Bob Davies

Personal information
- Date of birth: 1876
- Place of birth: Bolton, Lancashire, England
- Position: Left back

Youth career
- Tonge Lower End
- Haugh Albion
- Bolton Lads Club

Senior career*
- Years: Team / Apps / (Gls)
- 189?–1895: Halliwell Rovers / ?? / (??)
- 1895–1899: Bolton Wanderers / 29 / (0)
- 1899–1900: Bedminster / 30 / (5)
- 1900–1903: Bristol City / 77 / (2)

= Robert Davies (footballer, born 1876) =

English footballer

Robert H. Davies (born 1876) was an English footballer who played as a left back. He made 65 Football League appearances and 60 Southern League appearances in the years before the First World War.

==Career==
Bob Davies played locally for Tonge Lower End, Haugh Albion and Halliwell Rovers.

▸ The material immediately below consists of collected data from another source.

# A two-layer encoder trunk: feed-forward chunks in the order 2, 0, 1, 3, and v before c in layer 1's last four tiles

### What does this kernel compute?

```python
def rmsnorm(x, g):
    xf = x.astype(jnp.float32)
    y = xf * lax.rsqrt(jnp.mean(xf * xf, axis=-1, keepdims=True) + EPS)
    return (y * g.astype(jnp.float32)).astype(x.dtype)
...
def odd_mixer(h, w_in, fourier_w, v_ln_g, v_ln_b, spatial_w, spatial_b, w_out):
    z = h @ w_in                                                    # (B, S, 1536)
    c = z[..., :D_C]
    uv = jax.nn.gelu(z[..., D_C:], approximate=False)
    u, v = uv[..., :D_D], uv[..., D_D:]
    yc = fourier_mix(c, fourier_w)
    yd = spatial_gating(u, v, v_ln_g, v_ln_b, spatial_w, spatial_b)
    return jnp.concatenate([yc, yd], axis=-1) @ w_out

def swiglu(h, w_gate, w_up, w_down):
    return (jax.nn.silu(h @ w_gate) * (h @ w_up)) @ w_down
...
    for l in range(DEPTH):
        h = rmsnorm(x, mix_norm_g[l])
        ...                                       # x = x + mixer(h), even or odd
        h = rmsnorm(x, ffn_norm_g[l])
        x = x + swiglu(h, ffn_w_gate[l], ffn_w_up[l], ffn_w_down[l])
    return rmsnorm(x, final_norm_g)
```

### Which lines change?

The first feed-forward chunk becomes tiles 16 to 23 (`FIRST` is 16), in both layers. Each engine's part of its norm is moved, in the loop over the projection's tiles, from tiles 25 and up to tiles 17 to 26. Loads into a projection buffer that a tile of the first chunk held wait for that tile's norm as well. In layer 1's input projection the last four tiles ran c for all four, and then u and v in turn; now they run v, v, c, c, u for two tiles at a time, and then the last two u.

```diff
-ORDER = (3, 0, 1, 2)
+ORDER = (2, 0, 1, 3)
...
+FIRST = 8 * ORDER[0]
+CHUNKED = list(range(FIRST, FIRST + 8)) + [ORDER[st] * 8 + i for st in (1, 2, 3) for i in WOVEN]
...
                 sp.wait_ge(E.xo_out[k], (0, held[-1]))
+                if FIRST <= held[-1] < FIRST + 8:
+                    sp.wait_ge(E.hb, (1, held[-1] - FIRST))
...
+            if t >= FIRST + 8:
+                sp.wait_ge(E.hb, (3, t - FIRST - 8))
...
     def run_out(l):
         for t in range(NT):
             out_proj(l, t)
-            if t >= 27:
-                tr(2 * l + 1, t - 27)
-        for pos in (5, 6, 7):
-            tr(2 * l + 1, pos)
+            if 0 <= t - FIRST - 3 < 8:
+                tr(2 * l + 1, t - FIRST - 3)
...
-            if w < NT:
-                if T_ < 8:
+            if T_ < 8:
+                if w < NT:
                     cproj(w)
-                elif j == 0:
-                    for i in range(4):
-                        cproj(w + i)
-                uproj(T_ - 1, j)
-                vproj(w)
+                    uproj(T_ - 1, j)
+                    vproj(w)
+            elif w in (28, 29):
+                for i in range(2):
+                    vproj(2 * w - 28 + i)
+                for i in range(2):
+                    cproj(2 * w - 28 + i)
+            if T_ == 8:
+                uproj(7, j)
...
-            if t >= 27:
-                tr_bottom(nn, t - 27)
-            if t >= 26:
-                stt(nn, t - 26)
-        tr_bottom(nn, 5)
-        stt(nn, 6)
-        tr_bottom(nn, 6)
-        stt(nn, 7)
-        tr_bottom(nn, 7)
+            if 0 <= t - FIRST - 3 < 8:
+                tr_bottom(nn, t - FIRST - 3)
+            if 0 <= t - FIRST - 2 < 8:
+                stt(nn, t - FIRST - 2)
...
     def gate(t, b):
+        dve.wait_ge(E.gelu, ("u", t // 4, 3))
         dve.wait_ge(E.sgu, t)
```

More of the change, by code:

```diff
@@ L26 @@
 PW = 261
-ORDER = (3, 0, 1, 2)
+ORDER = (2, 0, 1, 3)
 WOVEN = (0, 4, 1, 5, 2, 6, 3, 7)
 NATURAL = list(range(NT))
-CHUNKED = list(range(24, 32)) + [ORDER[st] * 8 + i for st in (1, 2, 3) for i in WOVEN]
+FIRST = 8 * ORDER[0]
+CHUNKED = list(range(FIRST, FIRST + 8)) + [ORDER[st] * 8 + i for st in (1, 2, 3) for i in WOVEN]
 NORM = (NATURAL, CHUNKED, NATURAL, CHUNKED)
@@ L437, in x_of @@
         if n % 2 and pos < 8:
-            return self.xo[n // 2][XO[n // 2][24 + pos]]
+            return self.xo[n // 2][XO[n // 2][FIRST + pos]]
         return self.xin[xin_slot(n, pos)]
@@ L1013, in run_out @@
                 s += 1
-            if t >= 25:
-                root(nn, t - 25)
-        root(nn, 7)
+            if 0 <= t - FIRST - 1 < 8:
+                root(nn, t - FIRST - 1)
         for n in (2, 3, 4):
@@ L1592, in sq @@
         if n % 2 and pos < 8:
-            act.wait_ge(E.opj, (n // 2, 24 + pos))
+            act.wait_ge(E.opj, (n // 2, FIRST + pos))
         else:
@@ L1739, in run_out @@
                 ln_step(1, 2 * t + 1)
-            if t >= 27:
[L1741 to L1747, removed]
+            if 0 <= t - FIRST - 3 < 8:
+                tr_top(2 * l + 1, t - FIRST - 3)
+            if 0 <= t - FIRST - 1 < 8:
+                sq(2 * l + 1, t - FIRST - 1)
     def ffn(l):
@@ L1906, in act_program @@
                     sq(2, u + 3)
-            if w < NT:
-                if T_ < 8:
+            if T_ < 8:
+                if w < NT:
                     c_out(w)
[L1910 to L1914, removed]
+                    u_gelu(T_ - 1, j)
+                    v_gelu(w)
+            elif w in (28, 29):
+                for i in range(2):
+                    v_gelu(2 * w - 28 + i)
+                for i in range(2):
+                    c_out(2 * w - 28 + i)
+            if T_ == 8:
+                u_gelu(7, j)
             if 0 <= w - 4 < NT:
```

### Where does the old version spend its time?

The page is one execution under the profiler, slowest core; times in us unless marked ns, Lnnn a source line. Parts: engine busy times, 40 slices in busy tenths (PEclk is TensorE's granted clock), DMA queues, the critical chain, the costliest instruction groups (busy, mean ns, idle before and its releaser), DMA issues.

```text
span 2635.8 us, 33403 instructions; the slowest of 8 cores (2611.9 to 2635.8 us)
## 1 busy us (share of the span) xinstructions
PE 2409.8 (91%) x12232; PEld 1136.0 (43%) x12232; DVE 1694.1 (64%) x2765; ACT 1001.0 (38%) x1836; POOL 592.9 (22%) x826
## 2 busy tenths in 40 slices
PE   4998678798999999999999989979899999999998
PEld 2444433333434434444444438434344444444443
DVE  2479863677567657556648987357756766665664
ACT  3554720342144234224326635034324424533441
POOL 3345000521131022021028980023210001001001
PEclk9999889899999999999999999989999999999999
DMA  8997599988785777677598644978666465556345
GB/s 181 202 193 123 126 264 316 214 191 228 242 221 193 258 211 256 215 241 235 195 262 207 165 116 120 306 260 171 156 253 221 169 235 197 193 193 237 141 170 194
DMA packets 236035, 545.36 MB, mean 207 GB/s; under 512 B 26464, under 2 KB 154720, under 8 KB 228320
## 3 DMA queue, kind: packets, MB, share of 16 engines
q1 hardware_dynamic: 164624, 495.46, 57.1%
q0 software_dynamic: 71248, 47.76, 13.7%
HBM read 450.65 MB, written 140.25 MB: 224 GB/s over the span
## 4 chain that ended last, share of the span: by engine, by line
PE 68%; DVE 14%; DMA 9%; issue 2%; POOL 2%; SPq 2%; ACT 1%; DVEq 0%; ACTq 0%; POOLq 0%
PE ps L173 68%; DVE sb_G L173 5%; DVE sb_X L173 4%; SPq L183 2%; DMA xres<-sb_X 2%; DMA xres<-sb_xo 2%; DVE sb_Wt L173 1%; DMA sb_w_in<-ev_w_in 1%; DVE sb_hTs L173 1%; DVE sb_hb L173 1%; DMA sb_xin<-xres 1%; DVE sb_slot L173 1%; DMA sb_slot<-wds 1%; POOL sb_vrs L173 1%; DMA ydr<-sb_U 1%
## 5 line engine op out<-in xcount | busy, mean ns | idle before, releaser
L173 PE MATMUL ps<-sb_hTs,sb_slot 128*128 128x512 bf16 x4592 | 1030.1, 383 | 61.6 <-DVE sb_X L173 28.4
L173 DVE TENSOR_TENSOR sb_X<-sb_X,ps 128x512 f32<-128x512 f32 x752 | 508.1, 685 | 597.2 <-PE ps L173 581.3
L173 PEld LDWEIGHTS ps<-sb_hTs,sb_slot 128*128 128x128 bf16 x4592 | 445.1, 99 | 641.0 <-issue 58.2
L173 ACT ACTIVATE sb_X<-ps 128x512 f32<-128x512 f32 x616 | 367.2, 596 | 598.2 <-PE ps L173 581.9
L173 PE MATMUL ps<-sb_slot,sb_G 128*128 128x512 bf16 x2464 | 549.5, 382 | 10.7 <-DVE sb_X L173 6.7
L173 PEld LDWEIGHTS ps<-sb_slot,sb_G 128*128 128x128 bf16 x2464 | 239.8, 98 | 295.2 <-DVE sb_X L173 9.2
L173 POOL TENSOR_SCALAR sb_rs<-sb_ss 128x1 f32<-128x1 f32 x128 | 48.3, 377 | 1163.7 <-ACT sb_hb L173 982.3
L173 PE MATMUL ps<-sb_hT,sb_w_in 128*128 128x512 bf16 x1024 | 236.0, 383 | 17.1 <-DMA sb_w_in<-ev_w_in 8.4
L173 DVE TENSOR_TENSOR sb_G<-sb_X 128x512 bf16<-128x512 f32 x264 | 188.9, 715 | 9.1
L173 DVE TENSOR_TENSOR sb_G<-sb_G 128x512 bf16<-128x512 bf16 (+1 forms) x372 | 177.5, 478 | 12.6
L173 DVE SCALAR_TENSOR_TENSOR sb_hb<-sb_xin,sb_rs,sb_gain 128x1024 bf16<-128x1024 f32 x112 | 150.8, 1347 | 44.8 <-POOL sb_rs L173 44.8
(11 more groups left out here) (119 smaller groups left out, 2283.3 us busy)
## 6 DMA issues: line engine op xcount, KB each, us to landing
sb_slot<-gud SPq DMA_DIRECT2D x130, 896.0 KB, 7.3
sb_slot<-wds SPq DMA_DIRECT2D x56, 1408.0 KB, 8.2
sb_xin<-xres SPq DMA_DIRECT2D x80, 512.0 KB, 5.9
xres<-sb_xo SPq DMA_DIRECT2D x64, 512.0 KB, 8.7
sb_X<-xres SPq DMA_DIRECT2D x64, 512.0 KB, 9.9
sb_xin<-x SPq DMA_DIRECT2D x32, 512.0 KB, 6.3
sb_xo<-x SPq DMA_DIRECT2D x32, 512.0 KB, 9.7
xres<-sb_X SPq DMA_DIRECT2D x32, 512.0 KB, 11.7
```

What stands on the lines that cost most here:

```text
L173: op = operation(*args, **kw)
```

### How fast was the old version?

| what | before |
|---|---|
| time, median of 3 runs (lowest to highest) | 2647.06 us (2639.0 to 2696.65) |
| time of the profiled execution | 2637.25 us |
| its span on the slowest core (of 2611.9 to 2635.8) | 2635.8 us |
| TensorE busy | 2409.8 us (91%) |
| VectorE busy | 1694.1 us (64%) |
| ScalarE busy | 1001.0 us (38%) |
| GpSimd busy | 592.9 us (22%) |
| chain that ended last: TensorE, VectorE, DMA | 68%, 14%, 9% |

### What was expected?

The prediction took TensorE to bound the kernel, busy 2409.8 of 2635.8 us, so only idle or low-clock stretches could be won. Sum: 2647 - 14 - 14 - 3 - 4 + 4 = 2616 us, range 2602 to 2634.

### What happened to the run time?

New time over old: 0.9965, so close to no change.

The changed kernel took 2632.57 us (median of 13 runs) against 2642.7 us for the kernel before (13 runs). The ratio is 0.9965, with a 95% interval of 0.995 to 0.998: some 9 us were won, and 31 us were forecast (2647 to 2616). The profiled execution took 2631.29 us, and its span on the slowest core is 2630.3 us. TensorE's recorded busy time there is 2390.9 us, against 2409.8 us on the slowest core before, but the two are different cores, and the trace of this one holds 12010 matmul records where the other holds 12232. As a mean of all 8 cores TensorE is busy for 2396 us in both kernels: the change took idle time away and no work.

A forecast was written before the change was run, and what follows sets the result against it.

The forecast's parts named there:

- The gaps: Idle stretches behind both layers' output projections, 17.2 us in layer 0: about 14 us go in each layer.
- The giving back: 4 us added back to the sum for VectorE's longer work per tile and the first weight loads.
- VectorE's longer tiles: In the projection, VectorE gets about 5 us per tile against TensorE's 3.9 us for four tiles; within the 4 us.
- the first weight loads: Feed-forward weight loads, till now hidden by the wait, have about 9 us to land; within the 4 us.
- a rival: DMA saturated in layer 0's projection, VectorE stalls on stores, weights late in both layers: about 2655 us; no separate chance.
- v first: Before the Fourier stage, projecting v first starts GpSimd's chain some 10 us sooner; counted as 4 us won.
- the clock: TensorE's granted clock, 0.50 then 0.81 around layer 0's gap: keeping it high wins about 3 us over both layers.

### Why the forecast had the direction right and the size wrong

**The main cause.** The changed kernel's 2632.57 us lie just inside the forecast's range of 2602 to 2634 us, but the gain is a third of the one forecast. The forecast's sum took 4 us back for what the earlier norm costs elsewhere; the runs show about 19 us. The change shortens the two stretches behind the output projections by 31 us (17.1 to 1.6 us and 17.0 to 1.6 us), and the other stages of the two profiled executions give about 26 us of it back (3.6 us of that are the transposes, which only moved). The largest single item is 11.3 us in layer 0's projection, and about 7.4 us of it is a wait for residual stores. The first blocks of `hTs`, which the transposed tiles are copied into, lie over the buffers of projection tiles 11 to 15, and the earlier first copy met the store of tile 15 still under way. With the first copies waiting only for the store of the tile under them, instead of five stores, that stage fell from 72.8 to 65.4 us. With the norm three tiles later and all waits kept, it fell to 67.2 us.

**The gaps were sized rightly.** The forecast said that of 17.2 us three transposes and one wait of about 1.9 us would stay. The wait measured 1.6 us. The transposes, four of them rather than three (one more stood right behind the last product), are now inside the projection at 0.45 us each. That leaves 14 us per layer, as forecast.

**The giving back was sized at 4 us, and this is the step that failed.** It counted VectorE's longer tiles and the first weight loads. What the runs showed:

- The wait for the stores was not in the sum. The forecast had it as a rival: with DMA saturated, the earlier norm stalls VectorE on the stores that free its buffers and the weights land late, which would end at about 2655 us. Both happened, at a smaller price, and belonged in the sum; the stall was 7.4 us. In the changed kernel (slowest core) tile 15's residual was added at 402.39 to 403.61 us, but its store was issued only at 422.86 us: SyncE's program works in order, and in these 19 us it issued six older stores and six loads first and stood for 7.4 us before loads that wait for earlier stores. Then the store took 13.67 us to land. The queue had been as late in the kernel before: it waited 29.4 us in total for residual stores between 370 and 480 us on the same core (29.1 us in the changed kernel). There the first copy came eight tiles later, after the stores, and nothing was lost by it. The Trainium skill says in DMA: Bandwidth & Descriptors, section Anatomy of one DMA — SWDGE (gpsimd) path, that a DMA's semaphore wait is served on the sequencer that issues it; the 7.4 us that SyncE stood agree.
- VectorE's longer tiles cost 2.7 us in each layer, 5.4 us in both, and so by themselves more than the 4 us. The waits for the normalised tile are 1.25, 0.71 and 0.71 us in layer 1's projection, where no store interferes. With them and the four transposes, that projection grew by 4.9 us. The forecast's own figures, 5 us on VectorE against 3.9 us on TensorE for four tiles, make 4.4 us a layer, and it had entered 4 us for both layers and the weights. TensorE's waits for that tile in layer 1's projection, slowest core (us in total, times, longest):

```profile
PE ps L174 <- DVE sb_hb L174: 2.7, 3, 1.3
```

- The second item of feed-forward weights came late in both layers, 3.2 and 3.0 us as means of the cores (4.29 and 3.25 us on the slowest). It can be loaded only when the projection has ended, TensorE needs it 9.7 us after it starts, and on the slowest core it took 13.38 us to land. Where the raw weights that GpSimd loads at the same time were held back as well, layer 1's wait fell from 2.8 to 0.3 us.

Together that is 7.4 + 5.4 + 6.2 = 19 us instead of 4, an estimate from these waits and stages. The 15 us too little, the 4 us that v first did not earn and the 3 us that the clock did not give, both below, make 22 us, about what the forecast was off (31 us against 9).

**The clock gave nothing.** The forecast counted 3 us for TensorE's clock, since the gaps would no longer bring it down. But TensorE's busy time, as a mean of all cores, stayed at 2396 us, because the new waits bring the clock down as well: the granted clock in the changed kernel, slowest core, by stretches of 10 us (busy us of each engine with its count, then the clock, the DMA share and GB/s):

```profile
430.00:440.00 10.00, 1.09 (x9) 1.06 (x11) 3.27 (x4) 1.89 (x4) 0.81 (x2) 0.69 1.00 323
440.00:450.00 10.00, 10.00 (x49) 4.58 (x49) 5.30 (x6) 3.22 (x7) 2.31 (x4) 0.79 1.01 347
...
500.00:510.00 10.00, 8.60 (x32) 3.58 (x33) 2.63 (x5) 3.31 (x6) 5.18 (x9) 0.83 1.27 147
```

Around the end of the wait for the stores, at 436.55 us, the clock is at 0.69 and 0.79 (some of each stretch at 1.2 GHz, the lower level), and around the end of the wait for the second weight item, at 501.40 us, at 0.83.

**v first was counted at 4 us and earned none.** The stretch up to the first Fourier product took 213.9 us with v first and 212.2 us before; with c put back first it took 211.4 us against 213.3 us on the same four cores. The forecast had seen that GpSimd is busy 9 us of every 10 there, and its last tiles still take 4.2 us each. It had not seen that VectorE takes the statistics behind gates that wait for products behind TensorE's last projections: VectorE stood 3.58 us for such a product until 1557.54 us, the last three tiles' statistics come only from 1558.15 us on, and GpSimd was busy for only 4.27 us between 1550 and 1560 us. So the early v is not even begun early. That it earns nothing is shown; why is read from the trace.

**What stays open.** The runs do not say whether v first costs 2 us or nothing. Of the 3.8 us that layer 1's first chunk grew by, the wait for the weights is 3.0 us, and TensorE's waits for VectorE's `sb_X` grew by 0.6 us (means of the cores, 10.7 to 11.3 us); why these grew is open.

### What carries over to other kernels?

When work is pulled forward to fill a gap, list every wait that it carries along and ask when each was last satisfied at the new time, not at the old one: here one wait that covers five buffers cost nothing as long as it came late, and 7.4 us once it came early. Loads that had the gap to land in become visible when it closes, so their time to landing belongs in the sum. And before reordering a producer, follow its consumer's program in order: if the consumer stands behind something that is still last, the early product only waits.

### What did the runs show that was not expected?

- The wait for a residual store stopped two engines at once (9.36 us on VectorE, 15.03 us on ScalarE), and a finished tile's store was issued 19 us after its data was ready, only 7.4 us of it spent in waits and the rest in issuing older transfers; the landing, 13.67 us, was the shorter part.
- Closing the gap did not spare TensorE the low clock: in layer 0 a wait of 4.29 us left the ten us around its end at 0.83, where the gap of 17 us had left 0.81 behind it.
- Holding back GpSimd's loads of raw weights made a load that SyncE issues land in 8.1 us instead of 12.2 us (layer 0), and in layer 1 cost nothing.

Davies joined Bolton Wanderers in July 1895 from Halliwell Rovers to play for four seasons in Division One but only in the final season as a regular for Bolton Wanderers. Davies moved south to play with Bedminster in the Southern League. When Bedminster merged with Bristol City in the summer of 1900, Davies stayed with the merged club. Davies played one season in the Southern League with Bristol City and then the following two seasons in Division Two as City were elected to the Football League.